The Media Manipulation Machine was busy doing its dirty work this past week... but before I get on with my rant about what I fervently HOPE is "Peak Victimization" I want to point out this fantastic treatise from a self described "workers bee" at one of the Federal Reserve Banks.

Now, assuming you read that link... the writer makes a couple of fallacious assumptions, but not that Macro economics is hard.... it IS hard, he has that one correct... his first f***ed up assumption is that we need a Federal Reserve in the first place! Macro economics IS hard, and a couple of young, penniless PhD's (or even an army of them) working at the Fed is not a better alternative to the free market's million's of participants, each making rational decisions with his or her own money.

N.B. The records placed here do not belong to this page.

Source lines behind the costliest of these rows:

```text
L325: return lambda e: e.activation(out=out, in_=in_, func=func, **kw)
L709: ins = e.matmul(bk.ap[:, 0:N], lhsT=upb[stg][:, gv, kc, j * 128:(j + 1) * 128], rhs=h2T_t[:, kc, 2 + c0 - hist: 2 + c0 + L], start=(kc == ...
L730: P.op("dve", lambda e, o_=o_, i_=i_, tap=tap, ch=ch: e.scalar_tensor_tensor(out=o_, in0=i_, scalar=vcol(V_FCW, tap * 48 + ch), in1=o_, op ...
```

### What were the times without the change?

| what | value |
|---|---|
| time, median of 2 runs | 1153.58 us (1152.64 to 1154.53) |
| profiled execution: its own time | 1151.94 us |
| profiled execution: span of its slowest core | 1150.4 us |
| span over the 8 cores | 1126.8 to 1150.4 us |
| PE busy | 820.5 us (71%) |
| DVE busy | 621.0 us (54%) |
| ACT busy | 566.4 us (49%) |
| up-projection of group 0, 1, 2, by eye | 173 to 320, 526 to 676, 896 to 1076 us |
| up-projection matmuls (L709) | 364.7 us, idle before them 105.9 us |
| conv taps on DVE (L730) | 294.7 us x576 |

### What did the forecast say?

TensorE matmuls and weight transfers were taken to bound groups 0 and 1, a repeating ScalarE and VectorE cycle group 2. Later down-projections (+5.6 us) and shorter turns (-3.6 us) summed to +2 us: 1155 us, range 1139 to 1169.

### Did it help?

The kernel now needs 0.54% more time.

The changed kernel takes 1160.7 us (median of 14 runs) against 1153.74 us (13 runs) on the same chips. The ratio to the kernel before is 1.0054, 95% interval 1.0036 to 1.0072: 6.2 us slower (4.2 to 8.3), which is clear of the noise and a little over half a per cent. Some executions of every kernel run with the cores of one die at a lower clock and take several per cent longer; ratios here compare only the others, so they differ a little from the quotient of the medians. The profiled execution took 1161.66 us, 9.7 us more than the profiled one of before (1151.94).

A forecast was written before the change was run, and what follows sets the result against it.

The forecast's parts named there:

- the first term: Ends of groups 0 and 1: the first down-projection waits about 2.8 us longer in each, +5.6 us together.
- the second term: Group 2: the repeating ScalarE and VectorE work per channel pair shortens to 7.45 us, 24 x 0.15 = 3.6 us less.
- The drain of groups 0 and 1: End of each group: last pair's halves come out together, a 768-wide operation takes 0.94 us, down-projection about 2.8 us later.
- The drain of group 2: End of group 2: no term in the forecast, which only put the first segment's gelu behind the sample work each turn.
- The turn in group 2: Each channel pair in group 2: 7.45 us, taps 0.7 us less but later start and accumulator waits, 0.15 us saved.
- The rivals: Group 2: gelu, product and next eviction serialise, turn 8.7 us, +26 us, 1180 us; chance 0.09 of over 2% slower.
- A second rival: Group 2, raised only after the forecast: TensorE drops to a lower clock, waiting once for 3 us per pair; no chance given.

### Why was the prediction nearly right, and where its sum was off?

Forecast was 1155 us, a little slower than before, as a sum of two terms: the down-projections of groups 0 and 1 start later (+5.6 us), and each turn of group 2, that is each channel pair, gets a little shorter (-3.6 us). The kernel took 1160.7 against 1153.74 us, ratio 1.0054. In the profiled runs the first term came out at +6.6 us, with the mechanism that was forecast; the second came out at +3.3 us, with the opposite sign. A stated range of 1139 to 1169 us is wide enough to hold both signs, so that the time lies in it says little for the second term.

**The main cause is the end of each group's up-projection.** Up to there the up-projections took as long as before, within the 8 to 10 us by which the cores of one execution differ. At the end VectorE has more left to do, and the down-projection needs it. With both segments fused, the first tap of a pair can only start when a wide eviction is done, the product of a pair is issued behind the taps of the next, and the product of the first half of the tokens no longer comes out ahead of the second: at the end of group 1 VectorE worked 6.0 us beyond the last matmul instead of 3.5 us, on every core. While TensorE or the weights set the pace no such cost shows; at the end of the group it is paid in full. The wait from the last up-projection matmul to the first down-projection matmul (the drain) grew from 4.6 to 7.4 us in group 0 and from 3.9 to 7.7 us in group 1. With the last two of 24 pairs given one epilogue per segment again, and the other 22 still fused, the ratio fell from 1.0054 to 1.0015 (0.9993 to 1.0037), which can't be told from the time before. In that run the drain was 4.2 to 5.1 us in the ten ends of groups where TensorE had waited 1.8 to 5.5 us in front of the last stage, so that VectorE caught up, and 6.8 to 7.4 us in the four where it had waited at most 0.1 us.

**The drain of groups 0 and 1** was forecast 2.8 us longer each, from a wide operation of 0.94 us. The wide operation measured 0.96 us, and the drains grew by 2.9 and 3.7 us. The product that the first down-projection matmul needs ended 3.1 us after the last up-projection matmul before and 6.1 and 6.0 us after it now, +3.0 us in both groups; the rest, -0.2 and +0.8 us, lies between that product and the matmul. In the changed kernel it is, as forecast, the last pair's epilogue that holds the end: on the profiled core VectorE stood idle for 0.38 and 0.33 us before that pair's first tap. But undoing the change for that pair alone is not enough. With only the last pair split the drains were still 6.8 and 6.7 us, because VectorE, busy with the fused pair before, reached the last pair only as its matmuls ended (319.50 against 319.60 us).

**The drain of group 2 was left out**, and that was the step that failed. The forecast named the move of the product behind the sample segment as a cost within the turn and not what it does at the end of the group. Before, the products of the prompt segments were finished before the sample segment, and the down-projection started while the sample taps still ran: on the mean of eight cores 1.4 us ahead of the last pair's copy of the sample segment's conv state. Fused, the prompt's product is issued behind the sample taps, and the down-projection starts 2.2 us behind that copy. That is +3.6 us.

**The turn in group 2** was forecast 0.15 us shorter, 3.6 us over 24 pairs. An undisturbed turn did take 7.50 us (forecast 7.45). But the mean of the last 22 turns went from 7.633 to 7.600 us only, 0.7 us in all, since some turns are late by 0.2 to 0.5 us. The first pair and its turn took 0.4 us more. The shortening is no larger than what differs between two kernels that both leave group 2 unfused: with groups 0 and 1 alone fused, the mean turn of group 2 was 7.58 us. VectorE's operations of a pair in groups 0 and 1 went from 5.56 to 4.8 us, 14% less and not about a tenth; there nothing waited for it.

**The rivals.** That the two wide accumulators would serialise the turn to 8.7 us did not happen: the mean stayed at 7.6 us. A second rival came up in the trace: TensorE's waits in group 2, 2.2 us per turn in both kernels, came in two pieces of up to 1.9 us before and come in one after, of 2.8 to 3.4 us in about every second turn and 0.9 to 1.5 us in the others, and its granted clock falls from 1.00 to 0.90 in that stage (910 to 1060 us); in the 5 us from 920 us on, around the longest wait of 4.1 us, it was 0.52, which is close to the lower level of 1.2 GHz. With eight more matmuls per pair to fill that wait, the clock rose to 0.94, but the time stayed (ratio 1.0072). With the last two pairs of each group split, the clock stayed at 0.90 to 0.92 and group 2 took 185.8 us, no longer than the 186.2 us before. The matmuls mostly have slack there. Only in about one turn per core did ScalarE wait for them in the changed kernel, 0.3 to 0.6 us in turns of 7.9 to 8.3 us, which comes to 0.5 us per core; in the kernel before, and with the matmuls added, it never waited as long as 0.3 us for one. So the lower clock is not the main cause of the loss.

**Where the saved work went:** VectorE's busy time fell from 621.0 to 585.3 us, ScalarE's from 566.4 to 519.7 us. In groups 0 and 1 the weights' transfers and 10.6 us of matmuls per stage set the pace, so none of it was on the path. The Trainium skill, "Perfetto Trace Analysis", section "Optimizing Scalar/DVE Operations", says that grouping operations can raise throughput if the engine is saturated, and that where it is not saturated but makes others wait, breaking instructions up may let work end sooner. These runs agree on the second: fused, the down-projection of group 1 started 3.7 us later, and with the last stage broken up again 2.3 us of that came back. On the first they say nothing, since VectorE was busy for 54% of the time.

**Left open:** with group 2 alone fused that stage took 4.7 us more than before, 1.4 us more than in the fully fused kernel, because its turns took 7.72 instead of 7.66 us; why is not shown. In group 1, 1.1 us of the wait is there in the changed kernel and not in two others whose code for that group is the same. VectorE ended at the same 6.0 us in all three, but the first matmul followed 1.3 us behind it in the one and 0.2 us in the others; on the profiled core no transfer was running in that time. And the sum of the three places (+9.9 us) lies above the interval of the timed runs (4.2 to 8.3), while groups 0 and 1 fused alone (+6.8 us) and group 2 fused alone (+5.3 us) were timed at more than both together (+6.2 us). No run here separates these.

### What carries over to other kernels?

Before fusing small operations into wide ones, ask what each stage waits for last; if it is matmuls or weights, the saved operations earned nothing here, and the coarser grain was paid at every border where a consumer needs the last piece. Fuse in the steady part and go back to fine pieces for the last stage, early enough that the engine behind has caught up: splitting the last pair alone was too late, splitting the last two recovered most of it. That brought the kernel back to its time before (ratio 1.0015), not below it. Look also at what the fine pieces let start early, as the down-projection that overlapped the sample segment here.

As somebody recently pointed out with respect to this article and the economics "profession" general... Economics is not a hard science!! In economics, 2 + 2 does not equal four necessarily, although it certainly could.... but it does not have to. I assert that self-educated, professional Wall Street traders that made a lot of money taking risks with their capital and using their noodle everyday are a much better research vehicle than these "worker bees" at the Fed.

Worse, if you read this elitist B.S., the writer pretty much tells us that we shouldn't worry our slow and little minds about the subject.... after all, only input from PhD's in economics is required and worth listening to. These are the very folks that create these problems and then request greater resources to FIX the problems they have created... thereby creating more and greater problems... this is exactly how the U.S. got to the point where its government runs a deficit equal to 10% of GDP per year.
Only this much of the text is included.